I am a green hand and reading the manual of “CUDA C Programming Guid”.
I don’t understand the concept of throughput in the manual.
For example, in the section 5.3.2, there is a sentence “For example, if a 32-byte memory transaction is generated for each thread’s 4-byte access, throughput is divided by 8.”
Can someone explain the throughput in detail?
Thanks a lot.
Questions like this come up frequently. There is a great deal of published information on it. You might want to study slides 30-48 in the following presentation:
In a nutshell, DRAM subsystems on GPUs have a minimum addressable quantity, which is usually 32 bytes. If you request 32 bytes, and use 32 bytes, then that is full throughput for the memory bus: every requested byte is actually used by the program.

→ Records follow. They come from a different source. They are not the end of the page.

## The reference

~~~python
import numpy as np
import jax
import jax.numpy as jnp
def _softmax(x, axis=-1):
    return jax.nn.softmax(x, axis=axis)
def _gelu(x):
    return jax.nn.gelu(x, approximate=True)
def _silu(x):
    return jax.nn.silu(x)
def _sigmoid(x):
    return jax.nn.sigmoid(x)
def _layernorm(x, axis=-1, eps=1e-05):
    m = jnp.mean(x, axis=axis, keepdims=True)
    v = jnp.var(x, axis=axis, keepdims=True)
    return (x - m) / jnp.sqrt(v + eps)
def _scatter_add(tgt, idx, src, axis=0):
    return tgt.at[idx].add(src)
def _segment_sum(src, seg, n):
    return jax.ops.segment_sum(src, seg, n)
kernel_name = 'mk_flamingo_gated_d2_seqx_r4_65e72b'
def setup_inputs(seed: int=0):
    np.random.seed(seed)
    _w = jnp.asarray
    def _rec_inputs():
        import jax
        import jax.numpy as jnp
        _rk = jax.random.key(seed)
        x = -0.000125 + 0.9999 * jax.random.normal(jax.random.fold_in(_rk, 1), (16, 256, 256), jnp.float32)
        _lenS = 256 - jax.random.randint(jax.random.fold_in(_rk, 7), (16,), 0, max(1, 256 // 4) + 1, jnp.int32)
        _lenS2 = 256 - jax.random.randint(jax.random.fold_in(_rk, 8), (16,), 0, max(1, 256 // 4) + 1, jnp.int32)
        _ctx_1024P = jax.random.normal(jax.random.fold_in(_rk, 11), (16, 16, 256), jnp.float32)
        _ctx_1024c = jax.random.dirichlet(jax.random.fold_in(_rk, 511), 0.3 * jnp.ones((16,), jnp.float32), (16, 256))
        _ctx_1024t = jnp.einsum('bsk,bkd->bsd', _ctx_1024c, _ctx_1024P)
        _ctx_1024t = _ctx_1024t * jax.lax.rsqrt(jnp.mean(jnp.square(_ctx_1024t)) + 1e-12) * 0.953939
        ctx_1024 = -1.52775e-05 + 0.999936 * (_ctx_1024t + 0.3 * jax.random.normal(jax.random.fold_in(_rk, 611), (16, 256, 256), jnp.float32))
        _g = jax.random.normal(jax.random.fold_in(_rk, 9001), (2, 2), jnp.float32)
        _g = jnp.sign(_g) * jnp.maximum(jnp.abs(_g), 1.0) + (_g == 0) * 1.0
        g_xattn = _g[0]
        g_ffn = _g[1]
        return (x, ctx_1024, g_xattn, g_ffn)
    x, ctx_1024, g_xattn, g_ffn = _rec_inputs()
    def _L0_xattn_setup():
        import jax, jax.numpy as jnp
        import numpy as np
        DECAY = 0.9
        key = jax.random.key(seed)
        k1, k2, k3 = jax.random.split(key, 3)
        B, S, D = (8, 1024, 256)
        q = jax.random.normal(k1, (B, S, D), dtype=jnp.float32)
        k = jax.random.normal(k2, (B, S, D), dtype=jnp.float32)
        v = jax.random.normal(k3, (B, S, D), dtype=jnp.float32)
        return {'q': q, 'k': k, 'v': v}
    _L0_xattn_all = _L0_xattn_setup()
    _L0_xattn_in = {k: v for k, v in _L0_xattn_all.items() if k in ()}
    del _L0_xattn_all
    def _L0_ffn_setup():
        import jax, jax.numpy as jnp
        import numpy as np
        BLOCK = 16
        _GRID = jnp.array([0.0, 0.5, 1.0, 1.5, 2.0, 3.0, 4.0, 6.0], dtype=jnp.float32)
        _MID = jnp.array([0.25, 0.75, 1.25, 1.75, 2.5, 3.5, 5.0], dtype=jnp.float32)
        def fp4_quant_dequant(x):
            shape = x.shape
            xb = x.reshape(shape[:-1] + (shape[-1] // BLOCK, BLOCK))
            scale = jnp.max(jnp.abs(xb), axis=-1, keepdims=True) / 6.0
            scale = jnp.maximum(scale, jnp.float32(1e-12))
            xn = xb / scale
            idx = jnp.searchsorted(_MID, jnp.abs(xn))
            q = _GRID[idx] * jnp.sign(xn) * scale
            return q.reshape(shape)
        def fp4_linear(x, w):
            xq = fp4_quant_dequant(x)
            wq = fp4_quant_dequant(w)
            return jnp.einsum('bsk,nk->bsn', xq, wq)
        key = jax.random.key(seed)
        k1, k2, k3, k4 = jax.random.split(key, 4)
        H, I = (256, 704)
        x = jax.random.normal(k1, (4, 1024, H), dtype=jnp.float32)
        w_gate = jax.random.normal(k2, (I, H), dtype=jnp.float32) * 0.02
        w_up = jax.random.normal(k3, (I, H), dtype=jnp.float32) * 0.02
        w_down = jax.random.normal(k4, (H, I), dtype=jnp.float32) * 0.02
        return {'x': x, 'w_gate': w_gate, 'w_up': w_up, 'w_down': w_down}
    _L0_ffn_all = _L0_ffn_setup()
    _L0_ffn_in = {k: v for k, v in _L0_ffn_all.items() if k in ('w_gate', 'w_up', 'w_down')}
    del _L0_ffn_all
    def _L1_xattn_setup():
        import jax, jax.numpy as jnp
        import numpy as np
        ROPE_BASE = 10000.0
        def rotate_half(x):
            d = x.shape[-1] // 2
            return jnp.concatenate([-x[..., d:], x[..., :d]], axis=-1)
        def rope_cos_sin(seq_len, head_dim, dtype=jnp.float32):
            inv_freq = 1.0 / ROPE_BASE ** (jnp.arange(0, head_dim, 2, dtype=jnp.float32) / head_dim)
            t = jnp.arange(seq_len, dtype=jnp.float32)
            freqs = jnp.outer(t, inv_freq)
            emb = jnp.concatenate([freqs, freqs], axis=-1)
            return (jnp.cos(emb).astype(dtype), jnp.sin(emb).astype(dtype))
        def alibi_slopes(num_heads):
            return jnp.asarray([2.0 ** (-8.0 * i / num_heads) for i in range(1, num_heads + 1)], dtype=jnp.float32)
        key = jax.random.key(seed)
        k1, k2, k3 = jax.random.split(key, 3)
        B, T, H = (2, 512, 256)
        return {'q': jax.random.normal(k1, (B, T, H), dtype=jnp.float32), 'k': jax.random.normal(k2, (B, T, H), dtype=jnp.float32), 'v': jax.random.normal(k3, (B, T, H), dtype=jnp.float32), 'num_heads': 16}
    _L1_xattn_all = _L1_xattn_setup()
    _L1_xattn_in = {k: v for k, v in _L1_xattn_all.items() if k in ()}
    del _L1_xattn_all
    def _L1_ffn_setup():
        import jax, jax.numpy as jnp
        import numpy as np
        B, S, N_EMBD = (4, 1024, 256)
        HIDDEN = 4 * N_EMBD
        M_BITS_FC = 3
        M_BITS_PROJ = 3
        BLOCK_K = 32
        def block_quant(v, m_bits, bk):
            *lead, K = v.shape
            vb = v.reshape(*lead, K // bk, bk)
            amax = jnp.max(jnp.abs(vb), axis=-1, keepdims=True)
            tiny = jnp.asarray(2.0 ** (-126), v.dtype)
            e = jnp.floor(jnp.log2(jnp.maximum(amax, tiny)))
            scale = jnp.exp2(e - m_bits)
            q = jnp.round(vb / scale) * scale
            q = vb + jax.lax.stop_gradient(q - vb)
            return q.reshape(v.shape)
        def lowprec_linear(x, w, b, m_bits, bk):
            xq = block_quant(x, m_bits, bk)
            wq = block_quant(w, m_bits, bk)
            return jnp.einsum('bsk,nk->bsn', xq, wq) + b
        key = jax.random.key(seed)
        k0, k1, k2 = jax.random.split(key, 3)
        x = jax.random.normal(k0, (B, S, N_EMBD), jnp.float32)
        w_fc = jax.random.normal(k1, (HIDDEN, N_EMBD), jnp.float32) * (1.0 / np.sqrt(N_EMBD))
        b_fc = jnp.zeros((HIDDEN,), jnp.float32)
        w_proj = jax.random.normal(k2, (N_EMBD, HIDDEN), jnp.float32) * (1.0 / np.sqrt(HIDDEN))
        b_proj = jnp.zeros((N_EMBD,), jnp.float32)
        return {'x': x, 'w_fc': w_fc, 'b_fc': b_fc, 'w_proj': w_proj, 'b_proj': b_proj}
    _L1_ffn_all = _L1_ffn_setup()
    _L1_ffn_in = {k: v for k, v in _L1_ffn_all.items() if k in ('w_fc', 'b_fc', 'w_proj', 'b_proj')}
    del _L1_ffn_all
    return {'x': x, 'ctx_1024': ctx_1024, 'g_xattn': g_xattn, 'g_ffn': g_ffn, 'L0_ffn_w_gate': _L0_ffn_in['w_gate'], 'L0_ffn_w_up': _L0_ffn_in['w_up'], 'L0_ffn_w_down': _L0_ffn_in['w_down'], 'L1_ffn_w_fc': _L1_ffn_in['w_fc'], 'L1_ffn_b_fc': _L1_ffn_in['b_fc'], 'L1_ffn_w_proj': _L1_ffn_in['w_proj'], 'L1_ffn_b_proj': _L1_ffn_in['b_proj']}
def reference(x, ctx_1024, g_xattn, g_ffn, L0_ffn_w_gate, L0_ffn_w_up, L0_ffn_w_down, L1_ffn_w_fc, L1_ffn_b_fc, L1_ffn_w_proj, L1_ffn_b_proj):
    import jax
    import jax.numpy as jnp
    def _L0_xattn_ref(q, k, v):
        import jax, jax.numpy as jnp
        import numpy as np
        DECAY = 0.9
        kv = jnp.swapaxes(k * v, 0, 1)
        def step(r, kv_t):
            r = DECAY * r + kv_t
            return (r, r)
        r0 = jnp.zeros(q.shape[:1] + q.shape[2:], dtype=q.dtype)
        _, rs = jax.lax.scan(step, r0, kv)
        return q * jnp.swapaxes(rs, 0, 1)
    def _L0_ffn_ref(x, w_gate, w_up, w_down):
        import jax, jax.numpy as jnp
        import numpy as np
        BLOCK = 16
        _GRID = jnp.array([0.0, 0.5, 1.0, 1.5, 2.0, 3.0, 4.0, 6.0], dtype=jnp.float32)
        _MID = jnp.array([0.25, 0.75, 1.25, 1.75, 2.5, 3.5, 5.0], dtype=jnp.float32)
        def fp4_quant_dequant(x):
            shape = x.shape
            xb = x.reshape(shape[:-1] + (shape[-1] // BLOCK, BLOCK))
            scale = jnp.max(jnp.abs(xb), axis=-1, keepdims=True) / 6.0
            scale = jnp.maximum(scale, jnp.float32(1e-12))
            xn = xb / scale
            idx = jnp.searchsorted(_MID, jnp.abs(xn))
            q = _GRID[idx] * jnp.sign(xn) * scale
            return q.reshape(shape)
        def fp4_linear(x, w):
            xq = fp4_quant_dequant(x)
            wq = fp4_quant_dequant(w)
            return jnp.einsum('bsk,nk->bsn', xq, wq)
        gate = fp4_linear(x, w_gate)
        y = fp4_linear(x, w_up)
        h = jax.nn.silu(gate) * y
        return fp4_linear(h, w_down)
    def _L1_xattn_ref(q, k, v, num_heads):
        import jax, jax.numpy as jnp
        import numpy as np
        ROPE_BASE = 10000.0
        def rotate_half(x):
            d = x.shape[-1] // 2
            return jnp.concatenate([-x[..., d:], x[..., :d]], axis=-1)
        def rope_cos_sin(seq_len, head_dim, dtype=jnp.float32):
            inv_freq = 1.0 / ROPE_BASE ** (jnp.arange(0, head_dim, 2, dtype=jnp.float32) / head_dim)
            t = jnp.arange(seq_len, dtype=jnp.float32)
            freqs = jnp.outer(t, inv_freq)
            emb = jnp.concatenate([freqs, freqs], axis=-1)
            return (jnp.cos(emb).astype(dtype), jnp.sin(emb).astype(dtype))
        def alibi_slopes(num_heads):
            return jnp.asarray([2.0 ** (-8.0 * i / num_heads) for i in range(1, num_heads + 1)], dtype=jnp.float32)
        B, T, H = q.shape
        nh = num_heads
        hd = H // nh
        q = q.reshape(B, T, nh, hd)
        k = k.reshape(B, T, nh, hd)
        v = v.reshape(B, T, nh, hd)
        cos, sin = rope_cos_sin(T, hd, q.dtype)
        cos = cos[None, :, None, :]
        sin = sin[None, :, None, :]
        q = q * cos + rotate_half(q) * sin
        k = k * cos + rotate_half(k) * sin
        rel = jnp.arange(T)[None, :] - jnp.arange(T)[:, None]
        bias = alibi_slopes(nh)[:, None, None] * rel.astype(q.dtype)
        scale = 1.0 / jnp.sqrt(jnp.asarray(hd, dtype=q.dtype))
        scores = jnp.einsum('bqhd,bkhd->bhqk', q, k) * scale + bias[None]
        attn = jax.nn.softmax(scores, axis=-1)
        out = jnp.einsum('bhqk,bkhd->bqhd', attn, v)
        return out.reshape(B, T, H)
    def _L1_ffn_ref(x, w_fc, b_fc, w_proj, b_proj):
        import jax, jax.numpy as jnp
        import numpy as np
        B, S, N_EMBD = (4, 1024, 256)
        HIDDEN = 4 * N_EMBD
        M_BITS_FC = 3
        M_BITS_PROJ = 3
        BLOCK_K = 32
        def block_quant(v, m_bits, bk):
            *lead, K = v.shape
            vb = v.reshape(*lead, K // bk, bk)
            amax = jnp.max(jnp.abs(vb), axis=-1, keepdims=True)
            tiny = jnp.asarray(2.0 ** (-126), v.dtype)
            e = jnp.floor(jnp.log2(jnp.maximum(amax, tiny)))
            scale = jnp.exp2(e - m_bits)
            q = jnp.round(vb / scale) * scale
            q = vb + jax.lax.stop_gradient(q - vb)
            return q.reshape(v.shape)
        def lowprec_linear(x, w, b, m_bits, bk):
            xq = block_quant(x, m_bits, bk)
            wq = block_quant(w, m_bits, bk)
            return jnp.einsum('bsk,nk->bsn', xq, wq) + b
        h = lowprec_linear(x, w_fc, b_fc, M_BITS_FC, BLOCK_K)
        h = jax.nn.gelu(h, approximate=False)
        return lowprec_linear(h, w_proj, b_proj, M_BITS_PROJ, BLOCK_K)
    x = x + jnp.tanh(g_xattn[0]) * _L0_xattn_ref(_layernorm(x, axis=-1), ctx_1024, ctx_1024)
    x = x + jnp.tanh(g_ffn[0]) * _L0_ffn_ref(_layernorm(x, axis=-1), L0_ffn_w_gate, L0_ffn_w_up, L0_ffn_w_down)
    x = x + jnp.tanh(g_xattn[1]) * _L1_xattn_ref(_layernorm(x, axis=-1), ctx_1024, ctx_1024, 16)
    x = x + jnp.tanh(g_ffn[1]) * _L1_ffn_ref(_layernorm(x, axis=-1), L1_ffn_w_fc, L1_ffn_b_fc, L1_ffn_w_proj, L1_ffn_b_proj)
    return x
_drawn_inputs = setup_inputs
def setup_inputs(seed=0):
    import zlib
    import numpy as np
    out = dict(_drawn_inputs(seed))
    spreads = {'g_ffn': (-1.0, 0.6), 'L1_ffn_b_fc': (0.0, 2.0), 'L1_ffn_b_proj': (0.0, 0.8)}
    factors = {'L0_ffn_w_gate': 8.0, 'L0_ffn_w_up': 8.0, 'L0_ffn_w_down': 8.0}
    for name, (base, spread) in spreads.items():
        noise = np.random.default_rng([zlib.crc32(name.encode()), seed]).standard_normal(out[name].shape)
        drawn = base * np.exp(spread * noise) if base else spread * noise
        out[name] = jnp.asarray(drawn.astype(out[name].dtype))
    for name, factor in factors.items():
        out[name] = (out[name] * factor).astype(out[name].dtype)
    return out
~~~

If you request 32 bytes (the minimum) but only use 4 bytes, then 28 bytes transferred are wasted.
When adjacent threads in a warp request data, if that data is all adjacent, then the 32-byte transactions requested from DRAM can be effectively utilized by various threads in the warp. This is 100% utilization or throughput. If, on the other hand, each thread is generating a non-adjacent address, then to satisfy each threads needs, many more transactions will be required from DRAM, but a lot of “wasted” bytes will be transferred, and “throughput” goes down.
Thanks a lot.
It’s a very clear answer. I can futher understand the throughput now.